▶ WHAT YOU WILL DO
One line at a time, check the entries below for the word "busy", and copy each line that has it.

▶ TASK INPUTS
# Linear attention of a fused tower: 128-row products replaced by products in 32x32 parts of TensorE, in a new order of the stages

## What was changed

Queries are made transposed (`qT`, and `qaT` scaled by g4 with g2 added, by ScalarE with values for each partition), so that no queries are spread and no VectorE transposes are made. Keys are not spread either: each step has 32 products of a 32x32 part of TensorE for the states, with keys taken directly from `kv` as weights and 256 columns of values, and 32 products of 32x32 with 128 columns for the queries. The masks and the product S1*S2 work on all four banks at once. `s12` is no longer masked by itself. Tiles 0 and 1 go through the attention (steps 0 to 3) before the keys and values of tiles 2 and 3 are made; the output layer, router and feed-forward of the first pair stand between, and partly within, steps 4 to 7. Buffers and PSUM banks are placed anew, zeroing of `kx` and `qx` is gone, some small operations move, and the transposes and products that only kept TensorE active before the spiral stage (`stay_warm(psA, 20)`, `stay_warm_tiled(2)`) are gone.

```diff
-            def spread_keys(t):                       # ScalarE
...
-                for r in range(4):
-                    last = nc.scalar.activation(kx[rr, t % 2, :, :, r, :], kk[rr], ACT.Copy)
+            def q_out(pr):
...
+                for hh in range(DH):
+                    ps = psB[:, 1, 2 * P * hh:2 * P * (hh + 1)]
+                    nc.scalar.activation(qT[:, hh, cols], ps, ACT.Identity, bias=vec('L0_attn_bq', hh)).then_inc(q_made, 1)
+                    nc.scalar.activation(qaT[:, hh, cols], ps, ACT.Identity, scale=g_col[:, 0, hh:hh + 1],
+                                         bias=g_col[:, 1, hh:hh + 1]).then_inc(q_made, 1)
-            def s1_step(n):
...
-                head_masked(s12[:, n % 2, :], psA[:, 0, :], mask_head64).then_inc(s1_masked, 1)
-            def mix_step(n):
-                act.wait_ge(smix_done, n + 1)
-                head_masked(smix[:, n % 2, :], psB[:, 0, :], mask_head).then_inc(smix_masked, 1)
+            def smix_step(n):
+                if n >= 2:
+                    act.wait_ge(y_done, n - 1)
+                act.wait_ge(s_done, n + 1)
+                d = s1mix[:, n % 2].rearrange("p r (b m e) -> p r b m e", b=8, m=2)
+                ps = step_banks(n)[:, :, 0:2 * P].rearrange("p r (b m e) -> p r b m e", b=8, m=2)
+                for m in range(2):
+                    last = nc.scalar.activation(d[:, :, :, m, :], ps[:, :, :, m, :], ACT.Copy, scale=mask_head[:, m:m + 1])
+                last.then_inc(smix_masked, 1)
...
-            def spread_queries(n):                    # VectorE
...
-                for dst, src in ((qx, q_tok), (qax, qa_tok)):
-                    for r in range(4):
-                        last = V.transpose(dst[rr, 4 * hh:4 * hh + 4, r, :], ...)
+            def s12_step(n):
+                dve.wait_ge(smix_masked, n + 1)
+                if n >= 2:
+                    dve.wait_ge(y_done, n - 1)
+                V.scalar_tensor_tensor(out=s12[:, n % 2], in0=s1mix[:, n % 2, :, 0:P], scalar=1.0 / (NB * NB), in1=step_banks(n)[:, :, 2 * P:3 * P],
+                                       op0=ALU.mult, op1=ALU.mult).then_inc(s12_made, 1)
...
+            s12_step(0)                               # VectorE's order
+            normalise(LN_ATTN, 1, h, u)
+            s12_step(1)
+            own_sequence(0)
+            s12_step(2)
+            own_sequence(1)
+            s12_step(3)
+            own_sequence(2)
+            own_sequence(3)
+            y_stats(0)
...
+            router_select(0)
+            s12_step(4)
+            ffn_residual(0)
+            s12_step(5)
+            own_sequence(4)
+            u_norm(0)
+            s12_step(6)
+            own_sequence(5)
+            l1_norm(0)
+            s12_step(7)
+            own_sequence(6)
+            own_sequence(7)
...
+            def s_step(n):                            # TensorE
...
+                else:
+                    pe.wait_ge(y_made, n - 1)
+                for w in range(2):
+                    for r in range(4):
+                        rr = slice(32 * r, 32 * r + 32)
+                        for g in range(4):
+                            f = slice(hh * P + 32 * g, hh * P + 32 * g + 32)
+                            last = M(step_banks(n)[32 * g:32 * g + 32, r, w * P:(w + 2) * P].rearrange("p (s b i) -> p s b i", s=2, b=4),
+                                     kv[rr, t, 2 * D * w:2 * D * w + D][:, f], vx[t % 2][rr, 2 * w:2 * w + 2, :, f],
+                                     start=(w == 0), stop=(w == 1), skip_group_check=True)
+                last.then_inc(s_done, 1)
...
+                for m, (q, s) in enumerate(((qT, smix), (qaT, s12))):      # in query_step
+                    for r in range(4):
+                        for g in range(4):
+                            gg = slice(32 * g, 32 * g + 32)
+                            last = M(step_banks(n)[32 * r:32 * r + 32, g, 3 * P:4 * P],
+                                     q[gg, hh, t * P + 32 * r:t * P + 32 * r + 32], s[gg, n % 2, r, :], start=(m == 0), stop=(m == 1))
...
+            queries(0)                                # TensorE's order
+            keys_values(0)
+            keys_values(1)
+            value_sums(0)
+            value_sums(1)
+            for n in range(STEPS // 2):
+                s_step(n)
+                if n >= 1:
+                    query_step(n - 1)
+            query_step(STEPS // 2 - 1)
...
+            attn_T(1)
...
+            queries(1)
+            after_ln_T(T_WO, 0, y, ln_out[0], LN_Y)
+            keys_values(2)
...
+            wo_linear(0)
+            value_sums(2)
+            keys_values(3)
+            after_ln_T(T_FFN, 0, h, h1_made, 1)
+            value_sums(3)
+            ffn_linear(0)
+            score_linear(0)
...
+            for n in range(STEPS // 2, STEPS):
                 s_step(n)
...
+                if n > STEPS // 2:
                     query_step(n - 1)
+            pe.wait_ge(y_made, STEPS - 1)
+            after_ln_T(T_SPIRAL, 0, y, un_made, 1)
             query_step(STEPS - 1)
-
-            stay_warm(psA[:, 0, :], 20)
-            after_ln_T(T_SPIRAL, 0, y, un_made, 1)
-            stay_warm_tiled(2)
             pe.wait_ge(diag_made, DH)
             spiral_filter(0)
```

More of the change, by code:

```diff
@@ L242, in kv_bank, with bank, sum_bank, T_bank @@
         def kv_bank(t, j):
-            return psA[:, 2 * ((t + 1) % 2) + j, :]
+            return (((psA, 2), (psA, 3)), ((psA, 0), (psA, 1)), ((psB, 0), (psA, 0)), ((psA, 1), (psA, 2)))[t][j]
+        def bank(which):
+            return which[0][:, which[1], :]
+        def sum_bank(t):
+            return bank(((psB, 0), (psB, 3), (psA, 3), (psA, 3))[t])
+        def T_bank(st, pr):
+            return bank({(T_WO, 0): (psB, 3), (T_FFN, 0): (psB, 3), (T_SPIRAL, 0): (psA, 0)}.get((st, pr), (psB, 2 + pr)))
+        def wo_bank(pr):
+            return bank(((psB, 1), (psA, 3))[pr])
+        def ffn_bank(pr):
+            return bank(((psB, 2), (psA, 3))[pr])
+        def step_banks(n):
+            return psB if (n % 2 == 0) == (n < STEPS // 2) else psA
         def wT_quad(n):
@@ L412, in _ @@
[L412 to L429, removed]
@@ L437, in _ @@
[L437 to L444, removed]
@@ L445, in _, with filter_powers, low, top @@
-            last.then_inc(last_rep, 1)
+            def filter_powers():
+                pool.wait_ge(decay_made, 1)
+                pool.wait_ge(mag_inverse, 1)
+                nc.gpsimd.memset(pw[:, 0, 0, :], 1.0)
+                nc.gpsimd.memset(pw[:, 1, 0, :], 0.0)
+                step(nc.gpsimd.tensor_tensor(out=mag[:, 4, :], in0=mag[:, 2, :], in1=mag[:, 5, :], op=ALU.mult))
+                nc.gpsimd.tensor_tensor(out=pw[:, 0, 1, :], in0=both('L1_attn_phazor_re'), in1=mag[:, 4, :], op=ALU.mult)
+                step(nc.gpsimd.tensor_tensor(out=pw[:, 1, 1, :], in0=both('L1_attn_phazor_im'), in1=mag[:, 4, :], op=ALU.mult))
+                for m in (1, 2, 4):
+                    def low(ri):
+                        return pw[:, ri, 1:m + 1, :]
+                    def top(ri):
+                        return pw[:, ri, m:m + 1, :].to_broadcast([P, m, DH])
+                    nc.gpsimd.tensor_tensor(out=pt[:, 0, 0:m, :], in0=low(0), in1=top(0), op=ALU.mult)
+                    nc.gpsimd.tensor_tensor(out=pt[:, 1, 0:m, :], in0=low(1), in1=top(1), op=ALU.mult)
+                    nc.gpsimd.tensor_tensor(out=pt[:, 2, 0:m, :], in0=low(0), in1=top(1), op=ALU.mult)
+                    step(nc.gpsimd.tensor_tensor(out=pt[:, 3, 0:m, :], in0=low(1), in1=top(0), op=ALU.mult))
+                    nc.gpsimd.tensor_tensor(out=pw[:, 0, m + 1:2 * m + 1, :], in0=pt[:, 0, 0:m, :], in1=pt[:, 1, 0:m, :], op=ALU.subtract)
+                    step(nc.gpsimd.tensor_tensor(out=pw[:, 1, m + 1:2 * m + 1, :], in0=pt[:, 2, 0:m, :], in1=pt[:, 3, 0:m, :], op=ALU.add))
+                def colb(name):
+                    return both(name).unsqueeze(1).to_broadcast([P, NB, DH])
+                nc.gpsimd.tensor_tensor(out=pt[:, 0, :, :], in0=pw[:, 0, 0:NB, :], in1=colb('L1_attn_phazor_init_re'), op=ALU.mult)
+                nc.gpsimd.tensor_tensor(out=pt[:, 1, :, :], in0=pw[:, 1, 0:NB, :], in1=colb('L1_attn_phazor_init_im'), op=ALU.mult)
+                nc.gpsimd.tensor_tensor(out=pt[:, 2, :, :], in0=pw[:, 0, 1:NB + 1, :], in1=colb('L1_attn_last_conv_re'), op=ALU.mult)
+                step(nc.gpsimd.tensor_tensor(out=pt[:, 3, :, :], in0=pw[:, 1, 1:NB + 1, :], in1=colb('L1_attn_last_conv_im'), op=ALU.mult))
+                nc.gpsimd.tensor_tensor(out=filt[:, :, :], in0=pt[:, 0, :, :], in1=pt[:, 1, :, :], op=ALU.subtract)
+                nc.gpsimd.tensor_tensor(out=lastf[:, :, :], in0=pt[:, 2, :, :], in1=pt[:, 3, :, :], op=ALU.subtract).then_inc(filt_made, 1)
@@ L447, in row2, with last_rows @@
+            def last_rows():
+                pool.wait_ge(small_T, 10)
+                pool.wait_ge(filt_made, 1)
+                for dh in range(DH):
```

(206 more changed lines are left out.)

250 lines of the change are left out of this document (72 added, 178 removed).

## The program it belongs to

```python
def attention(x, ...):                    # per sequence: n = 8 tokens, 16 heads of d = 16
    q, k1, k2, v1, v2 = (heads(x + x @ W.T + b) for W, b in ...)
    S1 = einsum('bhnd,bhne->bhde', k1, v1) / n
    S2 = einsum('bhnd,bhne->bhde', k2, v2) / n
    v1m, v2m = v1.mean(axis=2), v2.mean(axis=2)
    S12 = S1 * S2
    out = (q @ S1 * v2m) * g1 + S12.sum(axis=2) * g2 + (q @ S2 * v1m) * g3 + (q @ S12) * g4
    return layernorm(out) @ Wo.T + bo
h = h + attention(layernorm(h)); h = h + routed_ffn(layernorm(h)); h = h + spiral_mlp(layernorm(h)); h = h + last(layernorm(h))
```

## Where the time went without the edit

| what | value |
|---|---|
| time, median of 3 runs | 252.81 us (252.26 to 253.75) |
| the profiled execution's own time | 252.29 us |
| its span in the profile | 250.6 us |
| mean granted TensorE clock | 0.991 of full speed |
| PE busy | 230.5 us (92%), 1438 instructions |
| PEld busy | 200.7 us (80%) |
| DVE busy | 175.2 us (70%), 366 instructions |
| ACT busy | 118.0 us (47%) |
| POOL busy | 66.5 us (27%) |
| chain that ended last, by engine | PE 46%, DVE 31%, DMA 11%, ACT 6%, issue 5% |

▶ RESULT BELOW
| PE busy | 230.5 us (92%), 1438 instructions |
| PEld busy | 200.7 us (80%) |
| DVE busy | 175.2 us (70%), 366 instructions |
| ACT busy | 118.0 us (47%) |
| POOL busy | 66.5 us (27%) |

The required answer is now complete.